* [ASSIGNMENT]:
Count the lines in the following data that include "transpose". Please write only the number.

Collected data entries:
========================================================================

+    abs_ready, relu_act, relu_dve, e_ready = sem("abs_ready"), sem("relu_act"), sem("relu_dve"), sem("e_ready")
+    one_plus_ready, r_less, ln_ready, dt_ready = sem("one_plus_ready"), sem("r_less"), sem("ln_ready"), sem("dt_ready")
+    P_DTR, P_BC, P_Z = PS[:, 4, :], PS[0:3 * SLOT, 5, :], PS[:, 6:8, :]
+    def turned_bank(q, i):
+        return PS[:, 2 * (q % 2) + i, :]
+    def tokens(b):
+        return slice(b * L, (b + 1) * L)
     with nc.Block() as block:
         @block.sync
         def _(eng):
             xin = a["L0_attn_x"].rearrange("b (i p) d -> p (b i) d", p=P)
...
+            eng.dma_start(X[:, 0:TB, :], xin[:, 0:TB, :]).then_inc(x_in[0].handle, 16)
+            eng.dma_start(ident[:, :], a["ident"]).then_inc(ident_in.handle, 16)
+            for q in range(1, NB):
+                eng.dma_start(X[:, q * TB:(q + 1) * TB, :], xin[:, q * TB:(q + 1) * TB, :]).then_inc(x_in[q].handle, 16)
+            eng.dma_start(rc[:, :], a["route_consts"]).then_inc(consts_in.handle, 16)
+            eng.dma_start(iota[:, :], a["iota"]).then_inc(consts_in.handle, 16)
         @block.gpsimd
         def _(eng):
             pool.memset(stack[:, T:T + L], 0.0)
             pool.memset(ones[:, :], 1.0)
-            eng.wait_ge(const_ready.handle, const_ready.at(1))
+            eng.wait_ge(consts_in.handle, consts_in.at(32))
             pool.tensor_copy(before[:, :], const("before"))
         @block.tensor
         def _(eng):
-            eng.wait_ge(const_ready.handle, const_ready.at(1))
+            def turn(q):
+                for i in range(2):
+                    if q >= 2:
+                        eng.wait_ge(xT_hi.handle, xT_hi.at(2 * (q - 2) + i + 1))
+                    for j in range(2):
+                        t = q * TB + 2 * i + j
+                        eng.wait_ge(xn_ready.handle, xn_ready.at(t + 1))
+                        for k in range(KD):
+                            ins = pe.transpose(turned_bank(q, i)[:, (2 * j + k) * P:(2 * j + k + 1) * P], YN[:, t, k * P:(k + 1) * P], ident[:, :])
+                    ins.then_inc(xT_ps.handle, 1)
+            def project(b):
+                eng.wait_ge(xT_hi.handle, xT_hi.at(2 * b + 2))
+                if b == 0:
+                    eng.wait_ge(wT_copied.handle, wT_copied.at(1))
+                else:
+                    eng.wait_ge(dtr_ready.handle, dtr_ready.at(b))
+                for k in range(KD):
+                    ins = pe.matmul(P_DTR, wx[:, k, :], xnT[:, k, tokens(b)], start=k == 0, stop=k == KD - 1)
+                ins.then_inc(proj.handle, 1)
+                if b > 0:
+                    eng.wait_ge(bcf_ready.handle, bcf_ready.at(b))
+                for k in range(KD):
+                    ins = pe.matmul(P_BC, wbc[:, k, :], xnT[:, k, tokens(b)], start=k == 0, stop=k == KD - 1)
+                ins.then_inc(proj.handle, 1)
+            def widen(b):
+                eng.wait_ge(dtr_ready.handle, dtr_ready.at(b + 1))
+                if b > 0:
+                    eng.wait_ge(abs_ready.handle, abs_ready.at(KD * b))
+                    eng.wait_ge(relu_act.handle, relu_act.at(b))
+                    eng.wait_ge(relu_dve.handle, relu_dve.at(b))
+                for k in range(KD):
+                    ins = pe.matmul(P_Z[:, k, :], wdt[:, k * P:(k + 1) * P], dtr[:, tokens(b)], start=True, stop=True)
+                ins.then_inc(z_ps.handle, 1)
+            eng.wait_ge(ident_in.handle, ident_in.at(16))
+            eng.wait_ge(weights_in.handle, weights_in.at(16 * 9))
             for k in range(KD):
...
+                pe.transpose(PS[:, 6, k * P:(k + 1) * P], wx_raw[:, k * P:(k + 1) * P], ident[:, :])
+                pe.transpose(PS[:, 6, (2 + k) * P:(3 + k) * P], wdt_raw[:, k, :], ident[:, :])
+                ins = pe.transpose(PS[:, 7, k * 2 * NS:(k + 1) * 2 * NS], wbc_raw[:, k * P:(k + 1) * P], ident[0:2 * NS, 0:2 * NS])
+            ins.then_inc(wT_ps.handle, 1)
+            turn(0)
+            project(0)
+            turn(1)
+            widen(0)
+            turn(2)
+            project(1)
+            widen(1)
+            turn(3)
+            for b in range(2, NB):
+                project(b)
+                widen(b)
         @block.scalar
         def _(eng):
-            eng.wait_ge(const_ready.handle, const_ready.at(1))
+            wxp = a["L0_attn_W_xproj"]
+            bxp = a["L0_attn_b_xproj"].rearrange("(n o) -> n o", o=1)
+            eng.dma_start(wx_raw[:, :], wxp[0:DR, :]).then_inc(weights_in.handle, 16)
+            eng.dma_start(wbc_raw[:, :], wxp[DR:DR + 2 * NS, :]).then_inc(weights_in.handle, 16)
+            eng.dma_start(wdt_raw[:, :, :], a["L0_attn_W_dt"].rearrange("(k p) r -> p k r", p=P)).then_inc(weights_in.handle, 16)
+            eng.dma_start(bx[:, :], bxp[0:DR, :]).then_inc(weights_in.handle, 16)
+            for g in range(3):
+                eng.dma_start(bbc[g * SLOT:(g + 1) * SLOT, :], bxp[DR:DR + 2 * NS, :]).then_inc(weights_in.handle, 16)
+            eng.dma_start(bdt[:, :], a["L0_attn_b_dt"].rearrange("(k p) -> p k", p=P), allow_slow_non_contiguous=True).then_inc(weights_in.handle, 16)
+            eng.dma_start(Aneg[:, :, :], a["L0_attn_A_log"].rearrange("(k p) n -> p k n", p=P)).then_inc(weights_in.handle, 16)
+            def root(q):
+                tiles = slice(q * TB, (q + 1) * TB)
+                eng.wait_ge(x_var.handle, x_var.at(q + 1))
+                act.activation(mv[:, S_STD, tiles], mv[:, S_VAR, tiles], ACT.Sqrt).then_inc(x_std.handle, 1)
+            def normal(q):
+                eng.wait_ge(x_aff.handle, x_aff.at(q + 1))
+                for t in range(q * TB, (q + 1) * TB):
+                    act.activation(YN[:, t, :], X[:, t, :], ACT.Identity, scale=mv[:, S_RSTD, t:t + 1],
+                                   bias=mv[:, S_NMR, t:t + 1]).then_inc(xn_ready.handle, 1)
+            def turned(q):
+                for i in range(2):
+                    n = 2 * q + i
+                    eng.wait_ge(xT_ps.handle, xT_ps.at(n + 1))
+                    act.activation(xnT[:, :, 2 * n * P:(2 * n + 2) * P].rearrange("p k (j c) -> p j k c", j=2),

========================================================================

* [EXPECTED ANSWER]:
4